Step 10: LED Strip Lighting
Time for the exciting part: light!
- LED Strip Lighting
- 12v power supply (One came with the strip light kit I bought)
- White Cardstock
- Hot glue gun
- Begin attaching the LED strip lighting from the place where you will like your switch and power input to be. (My strip lighting had adhesive backing which worked ok)
- Use hot glue to attach any places that aren't holding up very well
- Be sure that you leave some space somewhere on the frame for the switch and power attachment (next step)
Once everything is attached, plug it in and see how it looks. I had some light bleeding though sections of the plywood, so I hot glued white cardstock around areas of the map that shouldn't have light showing through.
Step 11: Power and Switch
A simple switch wired in series with the LEDs is all we need to control the light. My LED strip lighting came with a power jack and power supply. I got the switch and wire at Microcenter.
- 12V DC Power adapter break-out
- Soldering Iron (optional, you could just twist and electrical tape the wires together if you don't have one)
- Measure out and mark where you want the switch and power adapter.
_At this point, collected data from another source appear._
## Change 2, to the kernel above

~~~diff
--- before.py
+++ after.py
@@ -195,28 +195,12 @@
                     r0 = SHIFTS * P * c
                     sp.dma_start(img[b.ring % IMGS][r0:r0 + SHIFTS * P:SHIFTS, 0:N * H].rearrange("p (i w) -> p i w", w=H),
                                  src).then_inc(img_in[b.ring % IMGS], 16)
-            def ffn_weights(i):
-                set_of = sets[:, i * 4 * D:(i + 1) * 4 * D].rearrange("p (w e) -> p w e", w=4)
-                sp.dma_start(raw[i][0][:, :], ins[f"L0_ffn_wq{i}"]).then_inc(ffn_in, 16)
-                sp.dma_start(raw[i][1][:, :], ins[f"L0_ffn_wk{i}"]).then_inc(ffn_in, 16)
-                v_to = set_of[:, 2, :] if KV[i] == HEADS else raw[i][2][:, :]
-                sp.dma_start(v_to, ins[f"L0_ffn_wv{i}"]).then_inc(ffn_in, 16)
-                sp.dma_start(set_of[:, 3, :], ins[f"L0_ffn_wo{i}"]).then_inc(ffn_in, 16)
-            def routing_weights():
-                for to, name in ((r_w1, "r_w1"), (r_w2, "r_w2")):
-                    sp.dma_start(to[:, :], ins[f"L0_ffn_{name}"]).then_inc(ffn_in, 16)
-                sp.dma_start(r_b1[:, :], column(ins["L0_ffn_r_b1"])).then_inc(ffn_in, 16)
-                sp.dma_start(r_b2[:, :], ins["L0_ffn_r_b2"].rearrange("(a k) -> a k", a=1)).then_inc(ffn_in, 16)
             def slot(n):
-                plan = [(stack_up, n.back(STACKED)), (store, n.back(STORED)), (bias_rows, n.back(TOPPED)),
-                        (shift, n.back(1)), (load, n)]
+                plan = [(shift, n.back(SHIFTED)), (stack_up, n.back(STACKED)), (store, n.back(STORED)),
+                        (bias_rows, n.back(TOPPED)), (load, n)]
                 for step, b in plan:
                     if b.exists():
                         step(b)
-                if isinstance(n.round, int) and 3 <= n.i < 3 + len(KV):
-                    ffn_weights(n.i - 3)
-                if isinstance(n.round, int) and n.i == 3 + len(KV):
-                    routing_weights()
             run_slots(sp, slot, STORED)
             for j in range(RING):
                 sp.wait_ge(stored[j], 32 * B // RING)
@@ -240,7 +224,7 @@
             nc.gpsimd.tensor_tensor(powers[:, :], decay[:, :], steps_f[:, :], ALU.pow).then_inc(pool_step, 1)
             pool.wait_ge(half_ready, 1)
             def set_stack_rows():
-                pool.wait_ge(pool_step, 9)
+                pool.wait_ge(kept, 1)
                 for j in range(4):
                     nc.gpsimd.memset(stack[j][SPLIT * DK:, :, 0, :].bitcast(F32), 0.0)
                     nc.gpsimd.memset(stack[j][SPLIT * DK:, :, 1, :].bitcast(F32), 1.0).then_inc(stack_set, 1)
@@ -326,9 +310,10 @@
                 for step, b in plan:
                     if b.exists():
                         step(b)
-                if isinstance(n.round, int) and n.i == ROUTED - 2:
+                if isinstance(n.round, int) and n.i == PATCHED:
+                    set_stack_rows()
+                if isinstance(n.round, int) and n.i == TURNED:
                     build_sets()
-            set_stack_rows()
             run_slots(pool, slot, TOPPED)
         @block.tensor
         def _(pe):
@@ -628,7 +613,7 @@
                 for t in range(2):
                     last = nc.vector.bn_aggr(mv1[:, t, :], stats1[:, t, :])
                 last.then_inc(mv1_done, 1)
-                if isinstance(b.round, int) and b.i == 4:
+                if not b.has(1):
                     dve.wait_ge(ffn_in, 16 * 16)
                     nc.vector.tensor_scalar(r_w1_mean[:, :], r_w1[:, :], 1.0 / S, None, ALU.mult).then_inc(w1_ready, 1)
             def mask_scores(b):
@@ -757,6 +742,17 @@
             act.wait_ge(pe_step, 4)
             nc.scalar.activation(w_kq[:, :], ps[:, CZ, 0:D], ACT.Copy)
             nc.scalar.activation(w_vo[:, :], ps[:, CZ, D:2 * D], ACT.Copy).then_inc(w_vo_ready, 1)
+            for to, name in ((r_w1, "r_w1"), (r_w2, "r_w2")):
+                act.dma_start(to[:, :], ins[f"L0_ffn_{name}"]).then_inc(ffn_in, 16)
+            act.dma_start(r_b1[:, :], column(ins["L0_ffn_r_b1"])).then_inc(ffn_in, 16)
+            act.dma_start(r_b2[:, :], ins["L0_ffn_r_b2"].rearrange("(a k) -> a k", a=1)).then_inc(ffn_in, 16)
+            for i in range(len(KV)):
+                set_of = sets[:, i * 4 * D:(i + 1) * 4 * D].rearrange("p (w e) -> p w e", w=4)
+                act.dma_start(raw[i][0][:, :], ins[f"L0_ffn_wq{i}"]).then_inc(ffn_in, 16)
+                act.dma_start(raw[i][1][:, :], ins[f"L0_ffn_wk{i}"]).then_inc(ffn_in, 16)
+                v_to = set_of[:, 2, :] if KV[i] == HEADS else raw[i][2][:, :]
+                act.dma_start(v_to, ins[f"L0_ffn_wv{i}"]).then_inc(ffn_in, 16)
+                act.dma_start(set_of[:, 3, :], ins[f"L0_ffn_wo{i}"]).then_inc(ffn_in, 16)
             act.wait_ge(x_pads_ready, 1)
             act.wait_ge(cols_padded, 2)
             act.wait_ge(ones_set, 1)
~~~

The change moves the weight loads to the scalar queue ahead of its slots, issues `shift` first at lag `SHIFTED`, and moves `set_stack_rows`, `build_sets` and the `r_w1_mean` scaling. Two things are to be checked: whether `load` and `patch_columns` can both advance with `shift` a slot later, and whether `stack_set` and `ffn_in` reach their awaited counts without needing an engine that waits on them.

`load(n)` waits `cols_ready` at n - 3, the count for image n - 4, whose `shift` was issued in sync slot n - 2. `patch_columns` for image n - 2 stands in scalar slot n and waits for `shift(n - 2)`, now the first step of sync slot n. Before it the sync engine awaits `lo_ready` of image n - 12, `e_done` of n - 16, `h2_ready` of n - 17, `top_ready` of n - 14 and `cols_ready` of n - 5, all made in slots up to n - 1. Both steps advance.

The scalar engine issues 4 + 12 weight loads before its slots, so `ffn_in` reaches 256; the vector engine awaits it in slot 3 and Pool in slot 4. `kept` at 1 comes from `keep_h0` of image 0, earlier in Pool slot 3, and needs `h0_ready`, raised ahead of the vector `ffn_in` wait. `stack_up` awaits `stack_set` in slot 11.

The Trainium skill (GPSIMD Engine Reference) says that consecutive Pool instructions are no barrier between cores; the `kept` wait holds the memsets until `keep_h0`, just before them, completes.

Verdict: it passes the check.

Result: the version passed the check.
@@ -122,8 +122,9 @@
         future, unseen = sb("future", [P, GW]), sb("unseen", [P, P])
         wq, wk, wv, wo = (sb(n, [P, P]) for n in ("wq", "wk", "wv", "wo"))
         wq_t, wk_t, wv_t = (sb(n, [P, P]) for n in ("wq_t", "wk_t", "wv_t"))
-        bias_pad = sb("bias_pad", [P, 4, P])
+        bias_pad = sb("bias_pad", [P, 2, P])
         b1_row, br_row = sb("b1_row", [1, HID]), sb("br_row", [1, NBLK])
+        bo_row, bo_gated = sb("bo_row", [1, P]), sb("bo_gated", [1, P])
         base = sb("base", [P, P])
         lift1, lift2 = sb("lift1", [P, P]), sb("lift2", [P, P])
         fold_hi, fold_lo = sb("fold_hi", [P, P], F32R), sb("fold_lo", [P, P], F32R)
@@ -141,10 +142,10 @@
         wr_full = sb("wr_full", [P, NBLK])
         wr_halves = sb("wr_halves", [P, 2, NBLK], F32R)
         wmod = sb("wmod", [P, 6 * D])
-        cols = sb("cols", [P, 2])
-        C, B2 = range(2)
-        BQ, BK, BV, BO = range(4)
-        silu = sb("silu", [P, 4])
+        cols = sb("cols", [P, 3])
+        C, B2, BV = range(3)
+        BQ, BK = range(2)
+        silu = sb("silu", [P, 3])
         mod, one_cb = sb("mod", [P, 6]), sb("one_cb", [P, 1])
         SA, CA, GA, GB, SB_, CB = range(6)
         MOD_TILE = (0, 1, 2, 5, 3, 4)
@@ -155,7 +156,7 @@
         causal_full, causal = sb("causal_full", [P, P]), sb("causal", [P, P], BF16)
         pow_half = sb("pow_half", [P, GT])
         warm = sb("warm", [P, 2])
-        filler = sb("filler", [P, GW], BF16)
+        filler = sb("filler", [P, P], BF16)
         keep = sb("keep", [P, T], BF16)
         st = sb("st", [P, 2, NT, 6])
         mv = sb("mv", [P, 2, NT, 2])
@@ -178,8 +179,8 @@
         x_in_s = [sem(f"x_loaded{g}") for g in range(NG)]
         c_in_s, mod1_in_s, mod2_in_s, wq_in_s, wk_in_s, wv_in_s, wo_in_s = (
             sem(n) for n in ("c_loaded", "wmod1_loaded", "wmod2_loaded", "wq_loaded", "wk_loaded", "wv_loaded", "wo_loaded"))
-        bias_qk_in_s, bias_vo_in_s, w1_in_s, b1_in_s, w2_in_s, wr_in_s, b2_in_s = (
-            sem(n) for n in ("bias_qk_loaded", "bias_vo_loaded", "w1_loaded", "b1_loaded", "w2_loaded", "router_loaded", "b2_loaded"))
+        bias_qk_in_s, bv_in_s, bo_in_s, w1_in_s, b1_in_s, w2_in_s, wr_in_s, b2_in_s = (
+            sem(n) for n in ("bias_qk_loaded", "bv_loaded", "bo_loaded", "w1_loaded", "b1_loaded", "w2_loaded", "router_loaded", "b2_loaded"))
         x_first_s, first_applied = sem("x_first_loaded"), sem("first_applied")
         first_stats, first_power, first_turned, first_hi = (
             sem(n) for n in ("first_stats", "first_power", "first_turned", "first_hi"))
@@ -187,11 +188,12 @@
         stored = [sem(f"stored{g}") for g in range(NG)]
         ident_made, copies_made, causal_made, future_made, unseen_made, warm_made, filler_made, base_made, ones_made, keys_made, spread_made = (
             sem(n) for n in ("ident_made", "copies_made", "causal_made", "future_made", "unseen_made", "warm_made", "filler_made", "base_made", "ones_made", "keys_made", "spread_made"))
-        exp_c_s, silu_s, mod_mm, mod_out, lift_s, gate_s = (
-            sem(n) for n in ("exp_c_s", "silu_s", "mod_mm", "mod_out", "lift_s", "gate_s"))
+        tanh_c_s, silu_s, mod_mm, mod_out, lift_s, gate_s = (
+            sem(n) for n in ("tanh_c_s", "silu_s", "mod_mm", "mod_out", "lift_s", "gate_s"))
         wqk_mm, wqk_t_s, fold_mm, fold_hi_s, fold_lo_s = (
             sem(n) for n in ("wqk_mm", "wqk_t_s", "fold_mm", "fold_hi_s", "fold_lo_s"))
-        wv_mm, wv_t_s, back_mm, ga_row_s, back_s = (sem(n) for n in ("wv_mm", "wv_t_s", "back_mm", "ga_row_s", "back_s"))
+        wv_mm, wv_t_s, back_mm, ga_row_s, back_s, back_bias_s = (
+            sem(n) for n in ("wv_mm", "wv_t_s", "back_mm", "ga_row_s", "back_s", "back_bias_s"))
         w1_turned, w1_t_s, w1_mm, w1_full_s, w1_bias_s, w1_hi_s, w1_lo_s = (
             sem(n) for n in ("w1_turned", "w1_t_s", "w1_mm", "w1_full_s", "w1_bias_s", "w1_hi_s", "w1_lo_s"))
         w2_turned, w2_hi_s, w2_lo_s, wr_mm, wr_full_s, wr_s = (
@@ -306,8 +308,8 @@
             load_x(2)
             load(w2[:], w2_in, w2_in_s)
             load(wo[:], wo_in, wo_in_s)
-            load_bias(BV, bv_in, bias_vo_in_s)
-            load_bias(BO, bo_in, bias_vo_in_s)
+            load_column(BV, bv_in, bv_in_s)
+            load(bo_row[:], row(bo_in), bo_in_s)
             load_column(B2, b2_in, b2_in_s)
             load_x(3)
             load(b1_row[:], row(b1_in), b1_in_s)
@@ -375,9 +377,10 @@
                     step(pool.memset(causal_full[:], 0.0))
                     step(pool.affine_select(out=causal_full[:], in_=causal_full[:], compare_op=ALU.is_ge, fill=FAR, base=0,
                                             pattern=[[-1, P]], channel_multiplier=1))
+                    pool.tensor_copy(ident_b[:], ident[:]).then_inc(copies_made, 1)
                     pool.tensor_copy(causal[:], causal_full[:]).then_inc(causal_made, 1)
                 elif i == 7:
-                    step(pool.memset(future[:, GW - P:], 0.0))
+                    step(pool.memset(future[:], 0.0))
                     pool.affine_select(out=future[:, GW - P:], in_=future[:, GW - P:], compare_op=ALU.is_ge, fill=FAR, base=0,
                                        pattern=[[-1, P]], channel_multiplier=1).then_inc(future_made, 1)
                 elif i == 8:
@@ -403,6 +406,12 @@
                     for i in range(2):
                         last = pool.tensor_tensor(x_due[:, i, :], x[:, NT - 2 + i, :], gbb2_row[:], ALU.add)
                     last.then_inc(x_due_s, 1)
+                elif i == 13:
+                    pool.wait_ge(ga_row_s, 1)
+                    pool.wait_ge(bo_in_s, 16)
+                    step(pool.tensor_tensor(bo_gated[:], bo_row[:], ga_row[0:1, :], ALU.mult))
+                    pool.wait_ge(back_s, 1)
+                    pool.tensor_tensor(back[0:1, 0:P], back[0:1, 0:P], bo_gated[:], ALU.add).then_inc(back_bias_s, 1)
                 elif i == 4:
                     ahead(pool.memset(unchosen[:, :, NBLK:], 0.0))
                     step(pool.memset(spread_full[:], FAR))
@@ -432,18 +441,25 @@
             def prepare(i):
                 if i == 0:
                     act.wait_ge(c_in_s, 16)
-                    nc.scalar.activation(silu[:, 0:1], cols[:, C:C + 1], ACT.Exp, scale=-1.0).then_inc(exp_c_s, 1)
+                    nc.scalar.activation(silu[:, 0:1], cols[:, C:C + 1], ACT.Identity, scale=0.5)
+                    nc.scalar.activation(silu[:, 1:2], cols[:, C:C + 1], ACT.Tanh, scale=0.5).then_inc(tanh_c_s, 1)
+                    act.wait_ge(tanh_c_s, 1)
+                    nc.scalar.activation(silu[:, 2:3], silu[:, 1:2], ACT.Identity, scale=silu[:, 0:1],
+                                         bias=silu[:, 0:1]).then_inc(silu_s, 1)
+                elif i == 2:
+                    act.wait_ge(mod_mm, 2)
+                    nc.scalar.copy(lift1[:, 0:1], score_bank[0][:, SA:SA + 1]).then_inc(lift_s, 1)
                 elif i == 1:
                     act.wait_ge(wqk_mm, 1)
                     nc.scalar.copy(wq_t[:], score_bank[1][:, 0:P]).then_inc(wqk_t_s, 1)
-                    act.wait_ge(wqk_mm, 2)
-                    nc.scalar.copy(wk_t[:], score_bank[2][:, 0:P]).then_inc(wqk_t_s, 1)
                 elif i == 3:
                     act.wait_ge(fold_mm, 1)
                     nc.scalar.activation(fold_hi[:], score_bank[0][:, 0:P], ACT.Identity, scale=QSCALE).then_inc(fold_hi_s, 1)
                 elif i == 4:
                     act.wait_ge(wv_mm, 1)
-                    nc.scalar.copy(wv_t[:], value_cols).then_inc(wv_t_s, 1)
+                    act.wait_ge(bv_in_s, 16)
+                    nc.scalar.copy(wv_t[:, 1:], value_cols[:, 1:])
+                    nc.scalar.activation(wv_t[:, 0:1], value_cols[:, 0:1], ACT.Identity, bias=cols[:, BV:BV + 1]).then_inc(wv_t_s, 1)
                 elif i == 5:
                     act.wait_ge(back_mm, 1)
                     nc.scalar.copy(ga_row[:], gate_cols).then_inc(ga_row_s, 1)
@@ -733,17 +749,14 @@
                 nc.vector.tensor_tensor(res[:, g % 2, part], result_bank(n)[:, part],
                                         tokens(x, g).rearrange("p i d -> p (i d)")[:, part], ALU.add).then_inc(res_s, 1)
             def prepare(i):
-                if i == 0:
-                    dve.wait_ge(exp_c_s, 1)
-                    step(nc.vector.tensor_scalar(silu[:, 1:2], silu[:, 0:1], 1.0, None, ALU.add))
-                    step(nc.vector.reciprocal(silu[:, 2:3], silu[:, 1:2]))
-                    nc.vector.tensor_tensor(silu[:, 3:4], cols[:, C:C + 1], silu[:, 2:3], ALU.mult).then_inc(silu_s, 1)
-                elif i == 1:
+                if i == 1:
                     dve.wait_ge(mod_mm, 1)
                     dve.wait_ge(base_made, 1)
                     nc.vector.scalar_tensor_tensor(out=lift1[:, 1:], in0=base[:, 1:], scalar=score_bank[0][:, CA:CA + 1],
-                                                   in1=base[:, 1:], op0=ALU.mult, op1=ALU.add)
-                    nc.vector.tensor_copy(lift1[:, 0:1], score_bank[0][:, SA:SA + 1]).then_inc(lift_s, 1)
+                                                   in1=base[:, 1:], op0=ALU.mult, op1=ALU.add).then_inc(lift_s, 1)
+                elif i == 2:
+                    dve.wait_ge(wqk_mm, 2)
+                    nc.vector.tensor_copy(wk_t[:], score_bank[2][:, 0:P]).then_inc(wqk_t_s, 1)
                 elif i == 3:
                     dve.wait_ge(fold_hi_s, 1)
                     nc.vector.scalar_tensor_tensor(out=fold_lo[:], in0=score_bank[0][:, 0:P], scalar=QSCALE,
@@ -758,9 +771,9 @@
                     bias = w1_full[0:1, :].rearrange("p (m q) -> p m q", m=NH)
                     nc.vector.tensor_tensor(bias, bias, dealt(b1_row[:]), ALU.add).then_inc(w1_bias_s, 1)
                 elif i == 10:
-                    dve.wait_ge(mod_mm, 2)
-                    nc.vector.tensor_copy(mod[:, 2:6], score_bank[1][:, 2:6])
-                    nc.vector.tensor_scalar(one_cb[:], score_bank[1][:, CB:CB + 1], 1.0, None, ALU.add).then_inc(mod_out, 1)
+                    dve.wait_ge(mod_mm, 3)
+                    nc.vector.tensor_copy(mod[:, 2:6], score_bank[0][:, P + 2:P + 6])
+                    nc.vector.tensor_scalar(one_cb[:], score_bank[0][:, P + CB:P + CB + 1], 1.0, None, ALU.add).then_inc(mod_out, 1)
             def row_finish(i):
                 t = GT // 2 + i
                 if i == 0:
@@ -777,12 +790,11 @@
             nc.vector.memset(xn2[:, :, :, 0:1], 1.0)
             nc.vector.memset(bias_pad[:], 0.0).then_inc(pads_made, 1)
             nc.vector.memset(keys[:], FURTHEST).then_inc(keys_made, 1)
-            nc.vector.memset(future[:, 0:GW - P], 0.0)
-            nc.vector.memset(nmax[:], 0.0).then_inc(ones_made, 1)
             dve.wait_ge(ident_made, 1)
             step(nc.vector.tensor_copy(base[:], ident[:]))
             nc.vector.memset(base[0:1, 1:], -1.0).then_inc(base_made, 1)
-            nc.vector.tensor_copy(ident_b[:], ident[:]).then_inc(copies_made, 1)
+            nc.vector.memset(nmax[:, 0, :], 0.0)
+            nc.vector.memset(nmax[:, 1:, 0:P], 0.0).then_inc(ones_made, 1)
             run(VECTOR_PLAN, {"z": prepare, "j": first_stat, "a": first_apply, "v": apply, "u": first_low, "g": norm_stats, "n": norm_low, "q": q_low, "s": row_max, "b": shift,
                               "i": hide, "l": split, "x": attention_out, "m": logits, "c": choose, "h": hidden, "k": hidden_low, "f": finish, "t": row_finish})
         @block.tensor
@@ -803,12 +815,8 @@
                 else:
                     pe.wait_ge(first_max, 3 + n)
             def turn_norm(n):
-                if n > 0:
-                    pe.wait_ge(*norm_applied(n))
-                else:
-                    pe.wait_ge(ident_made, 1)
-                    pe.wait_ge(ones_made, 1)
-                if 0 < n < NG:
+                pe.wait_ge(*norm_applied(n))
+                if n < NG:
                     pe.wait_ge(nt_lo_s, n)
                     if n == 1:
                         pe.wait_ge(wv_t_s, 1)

Make sure that you'll have space and aren't interfering with any LED strip lighting.
- Drill out the main area of each hole you'd like to create
- Go to town with the file to shape it out until everything fits
- Solder the switch to the +12v supply and the positive side of the strip lighting, then connect the other end of the led lighting to the ground connection of the power supply.
Step 12: Final Touches
I wanted to have some of the light from the LEDs bleed out around the frame. If you want, you could add a backing so that no light bleeds out, but I liked the look of having it.
- Rubber feet
- Mounting hardware
Once everything is ready, hang it up and turn it on!